My son’t heart wasn’t beating.

And there wasn’t anything I could do about it.

But, pray for mercy over my son.

Once I composed myself, I went on to read the rest of the document.  Other words were hard to read…painful.

And then the part that I found comfort in…”the heart returned to normal rhythm.”

His heart beat again.

His heart was beating again.

And it was in that moment that I got it.

I understood why so many Heart Mamas celebrate this day.

It’s because it was the day their child’s heart stopped beating…but beat once again…

I didn’t have a choice that day when I handed over Evan to the surgical team.  The odds of him making it to his 5th birthday are grim…but I knew without the surgery there was a 100% chance that he would die.

I also knew with the surgery Evan still may not survive.

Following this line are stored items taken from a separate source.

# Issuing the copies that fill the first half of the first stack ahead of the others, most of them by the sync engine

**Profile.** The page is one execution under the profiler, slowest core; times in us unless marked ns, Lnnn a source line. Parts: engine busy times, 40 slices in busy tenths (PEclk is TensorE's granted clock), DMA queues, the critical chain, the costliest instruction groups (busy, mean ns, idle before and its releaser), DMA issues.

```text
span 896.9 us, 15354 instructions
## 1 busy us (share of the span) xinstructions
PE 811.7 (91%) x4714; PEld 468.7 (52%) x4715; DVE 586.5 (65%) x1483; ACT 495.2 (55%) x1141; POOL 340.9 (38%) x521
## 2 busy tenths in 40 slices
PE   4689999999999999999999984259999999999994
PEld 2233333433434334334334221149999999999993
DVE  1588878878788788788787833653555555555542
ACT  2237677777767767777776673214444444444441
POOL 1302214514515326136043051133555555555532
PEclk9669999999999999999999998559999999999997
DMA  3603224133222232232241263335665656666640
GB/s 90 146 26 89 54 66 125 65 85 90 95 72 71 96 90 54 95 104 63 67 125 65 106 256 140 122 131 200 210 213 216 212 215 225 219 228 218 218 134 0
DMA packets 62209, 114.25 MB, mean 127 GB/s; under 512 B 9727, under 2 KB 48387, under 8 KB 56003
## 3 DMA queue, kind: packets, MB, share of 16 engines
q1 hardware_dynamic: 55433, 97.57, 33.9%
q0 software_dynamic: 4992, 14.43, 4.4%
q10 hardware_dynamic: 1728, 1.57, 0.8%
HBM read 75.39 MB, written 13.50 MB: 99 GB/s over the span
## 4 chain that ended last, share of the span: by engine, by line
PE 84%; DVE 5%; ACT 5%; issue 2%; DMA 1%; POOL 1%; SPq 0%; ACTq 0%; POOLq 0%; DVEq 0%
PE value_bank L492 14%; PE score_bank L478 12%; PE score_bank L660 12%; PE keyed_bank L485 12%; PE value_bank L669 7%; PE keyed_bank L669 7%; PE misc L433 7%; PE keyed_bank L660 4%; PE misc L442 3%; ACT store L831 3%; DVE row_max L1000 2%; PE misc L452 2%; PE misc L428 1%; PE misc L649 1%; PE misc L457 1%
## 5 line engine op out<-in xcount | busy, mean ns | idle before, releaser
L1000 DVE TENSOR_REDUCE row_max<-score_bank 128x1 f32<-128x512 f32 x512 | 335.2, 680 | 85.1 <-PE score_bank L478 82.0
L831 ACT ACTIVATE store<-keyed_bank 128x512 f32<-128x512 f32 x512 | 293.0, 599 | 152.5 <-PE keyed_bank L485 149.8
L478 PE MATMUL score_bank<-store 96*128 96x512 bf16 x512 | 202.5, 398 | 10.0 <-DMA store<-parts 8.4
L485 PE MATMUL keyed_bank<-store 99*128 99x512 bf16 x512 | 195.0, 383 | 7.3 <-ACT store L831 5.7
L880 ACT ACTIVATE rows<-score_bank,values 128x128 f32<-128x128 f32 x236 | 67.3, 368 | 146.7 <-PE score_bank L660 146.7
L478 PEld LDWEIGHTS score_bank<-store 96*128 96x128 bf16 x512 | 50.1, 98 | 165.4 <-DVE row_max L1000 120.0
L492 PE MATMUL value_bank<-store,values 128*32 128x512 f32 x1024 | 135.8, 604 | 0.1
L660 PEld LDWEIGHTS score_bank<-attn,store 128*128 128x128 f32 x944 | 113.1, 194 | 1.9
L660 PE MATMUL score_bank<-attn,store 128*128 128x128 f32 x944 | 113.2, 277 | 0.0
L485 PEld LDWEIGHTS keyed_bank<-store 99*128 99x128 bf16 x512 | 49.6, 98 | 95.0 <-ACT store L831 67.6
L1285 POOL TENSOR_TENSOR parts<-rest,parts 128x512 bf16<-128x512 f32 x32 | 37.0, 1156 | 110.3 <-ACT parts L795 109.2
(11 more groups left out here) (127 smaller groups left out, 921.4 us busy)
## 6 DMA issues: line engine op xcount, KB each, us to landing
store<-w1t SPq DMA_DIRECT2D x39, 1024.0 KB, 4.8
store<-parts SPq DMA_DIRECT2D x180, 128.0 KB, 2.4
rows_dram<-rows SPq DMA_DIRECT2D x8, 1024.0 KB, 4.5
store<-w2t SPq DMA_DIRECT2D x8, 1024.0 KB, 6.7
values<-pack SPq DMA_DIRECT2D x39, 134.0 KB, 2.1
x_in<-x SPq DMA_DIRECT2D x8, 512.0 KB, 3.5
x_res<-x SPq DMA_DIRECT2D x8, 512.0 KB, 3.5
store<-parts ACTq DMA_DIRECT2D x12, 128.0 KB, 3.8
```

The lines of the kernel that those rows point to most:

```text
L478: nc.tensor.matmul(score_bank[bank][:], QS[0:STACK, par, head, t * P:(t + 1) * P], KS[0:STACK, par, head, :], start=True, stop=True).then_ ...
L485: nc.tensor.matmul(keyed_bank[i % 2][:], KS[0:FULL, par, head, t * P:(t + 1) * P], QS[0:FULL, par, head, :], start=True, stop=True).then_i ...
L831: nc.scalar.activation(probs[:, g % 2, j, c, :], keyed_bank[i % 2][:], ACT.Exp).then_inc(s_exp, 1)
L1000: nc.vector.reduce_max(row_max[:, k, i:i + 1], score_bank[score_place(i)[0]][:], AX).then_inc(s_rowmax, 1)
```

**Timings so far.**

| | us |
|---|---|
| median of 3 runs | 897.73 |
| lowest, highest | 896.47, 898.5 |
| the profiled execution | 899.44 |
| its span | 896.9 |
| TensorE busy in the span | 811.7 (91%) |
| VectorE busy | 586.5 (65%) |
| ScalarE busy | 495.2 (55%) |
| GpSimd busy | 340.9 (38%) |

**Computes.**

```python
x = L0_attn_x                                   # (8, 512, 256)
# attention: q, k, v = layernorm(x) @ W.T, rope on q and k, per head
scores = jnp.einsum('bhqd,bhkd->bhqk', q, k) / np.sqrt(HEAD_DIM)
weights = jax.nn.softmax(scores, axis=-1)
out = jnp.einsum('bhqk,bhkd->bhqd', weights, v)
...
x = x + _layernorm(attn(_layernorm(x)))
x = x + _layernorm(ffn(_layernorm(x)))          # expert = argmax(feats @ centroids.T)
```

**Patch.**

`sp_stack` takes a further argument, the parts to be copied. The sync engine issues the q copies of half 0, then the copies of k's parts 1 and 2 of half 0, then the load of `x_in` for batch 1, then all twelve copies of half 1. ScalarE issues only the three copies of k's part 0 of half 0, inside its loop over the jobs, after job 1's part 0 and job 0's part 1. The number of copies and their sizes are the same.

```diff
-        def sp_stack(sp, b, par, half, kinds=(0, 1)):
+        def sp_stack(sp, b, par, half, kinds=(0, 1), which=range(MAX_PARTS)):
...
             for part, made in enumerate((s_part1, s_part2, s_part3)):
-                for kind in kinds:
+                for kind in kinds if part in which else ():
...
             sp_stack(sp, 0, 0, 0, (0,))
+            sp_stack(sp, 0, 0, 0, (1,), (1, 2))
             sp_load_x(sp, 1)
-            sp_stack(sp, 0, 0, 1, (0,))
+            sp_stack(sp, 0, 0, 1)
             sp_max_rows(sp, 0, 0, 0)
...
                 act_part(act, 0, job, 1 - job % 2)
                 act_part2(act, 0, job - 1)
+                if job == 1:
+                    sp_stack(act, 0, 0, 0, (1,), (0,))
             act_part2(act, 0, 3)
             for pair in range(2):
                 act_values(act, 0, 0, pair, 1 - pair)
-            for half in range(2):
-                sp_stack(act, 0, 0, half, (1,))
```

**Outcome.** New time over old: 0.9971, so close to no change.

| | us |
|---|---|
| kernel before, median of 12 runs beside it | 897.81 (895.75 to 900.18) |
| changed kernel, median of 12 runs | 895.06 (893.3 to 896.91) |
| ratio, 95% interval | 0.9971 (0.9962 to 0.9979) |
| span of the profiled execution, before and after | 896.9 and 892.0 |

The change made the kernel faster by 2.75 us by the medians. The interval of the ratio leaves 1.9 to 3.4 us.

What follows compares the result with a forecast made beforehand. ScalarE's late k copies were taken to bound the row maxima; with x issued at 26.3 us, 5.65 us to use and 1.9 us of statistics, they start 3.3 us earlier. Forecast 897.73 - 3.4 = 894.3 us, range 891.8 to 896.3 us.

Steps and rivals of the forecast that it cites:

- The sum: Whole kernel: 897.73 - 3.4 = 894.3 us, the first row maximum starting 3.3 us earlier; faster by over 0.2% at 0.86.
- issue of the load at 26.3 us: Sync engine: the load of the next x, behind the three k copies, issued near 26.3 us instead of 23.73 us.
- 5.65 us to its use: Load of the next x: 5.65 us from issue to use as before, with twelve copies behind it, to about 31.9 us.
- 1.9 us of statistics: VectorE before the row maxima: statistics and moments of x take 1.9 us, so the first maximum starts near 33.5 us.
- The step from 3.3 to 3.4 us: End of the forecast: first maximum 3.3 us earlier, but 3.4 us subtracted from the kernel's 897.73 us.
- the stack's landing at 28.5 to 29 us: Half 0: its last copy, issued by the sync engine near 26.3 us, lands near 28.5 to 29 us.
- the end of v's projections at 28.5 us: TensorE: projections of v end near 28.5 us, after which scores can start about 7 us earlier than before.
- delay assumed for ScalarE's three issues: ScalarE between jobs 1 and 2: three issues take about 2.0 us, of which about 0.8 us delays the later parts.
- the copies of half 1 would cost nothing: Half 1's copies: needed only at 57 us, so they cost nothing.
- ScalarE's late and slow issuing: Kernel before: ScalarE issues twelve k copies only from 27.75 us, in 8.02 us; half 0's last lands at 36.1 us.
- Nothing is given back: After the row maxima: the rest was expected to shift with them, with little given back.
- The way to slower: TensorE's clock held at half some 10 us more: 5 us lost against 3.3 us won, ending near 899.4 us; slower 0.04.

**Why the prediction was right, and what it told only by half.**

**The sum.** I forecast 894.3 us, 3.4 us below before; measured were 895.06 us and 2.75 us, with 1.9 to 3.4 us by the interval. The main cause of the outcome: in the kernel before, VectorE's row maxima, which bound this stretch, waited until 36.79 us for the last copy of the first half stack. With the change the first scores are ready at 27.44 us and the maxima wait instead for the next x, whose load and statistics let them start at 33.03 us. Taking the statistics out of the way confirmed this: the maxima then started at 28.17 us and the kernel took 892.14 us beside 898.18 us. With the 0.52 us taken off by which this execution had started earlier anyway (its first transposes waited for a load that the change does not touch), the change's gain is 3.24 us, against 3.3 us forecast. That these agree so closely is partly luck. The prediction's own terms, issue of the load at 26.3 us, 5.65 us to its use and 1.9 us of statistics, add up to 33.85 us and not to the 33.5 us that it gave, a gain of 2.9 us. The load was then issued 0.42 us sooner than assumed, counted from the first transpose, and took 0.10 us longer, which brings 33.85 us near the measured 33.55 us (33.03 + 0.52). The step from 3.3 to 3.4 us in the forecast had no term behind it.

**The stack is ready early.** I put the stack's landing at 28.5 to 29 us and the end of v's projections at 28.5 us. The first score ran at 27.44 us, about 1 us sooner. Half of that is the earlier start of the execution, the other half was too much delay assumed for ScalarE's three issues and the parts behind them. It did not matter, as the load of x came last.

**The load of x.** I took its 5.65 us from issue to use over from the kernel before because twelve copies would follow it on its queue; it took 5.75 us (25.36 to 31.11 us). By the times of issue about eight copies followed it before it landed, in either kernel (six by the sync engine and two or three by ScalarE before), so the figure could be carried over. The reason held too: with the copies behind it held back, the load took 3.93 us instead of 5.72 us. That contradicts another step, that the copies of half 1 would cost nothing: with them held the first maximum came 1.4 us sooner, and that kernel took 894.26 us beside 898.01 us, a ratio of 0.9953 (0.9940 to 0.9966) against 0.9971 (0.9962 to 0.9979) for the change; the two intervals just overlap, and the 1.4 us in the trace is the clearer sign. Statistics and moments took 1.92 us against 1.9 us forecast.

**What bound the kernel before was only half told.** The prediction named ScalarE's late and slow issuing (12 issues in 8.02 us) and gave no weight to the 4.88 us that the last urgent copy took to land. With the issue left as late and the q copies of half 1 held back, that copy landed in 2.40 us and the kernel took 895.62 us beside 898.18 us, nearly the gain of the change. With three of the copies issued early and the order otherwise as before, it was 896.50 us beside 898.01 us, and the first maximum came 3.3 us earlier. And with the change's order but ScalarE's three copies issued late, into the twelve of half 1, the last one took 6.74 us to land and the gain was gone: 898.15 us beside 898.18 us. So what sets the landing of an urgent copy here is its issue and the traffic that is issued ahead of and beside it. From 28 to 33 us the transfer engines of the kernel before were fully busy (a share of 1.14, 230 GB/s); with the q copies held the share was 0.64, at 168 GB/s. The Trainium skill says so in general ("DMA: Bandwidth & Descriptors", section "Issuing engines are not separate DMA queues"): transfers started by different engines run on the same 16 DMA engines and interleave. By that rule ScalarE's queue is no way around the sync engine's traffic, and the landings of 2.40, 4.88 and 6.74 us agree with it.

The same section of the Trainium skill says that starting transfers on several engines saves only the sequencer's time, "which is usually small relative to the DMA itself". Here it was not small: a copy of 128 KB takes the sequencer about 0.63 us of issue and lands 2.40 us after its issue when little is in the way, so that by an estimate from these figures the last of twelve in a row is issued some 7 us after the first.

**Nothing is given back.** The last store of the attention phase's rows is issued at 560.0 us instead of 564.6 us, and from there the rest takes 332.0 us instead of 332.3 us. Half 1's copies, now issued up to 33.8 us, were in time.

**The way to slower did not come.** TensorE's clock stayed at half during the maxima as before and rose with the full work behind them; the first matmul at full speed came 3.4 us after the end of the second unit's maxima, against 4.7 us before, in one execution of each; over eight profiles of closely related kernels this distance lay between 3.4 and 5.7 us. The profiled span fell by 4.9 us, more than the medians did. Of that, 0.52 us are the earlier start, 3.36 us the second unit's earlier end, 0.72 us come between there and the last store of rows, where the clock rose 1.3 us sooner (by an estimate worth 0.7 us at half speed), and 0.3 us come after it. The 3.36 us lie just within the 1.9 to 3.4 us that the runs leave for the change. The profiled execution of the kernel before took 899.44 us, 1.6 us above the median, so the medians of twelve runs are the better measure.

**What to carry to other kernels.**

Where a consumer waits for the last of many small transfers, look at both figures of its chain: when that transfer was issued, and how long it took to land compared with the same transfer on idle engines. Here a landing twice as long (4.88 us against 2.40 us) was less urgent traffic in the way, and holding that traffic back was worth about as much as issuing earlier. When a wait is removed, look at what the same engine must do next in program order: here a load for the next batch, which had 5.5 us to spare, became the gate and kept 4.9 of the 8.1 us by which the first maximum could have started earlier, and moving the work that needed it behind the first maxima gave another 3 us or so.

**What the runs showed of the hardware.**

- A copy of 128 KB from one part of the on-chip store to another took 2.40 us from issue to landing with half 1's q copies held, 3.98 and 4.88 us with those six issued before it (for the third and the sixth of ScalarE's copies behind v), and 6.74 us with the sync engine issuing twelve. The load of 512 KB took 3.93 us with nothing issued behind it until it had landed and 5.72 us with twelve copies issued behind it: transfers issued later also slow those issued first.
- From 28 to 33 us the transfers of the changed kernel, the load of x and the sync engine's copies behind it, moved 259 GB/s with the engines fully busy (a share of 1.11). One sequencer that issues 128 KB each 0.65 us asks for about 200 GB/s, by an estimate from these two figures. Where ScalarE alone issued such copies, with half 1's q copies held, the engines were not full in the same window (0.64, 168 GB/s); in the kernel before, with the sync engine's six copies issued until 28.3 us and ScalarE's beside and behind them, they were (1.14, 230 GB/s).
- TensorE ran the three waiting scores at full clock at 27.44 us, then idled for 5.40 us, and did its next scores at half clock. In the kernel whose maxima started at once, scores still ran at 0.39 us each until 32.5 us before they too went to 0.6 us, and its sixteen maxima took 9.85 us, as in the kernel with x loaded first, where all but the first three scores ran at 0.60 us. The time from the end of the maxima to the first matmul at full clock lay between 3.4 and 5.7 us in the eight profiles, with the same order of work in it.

I also knew that the type of heart Evan has…even after all the work that has been done to it…still needs another surgery to help it along…and even then…it’s not fixed.

But, on that day…when I handed him over…I promised Evan he would be ok.

I promised Evan that no matter what, I’d love him forever.

And he promised me he’s fight until his last breath.

And by the grace and mercy of God…that day has brought us to this day.

A year.

Our one year anniversary to the day my son’s heart beat again.

A year where my son bounced in a bounce house, ate an Oreo, felt sand between his toes and smelled the salt air of the ocean.

 

A year where he’s found the joys of a sipping milkshakes out of straws and splashing in puddles after the rain.

A year where he suffered in time out after pulling his sister’s hair or from throwing his food to feed his pups.

A year where he got messy in sidewalk chalk or after dinner dessert.

A year where he heard story after story at night night time with sister.

A year where he learned to give kisses and hugs.

A year where I hold him everyday, smell his sweet Evan smell, tell him I love him…tell him I’m proud of him.

It’s been a tough year…for me.

I’ve battled with demons of that day and his diagnosis.  The statistics have me paralyzed with fear.  The reality that he has to have another open heart surgery – where they will stop his heart again – weighs heavily on my heart.

I find myself feeling polar emotions – joy and grief – all at once.  Every.single.day when I see his chest and the tube coming from his stomach a wave of sadness lands over me. He’s suffered so much….and his suffering is not over.

And then as I trace the scar that stretches from his neck to almost his navel….he giggles uncontrollably…the light touch of my hands tickling him. And the wave of sadness is suddenly replaced by immense gratitude that he’s here.

I’m sad everyday.  Most nights I stay up and lie awake wondering about his next surgery.

Friends and family say I shouldn’t feel that way…I should enjoy that Evan is still here.

But, they don’t know what it feels like to know their child’s heart stopped beating.

And I do.

I also know what it feels like to hear the words, “His heart is beating on its own.”

I know that in that moment I was a part of a miracle.  And the feelings of relief, of gratitude are immeasurable.

And that’s why I celebrate today.

Because after the tears of sadness and pain of what Evan has and will go through…

Because after the statistics that say he won’t make it to kindergarten…

Because after the surreal truth we will knowingly and willingly hand him over again…

I know that his heart may stop…

But it will beat again.

It will.

 

You are worth it.

 

 

Comments

  1. Oh buddy this is beautiful. Happy Heart Anniversary!!! I’m sorry that you’re sad every day and I hope I haven’t tried to slight those feeling. I love you and I’m here to listen any time. I think Evan is AWESOME and you have done an amazing job this past year.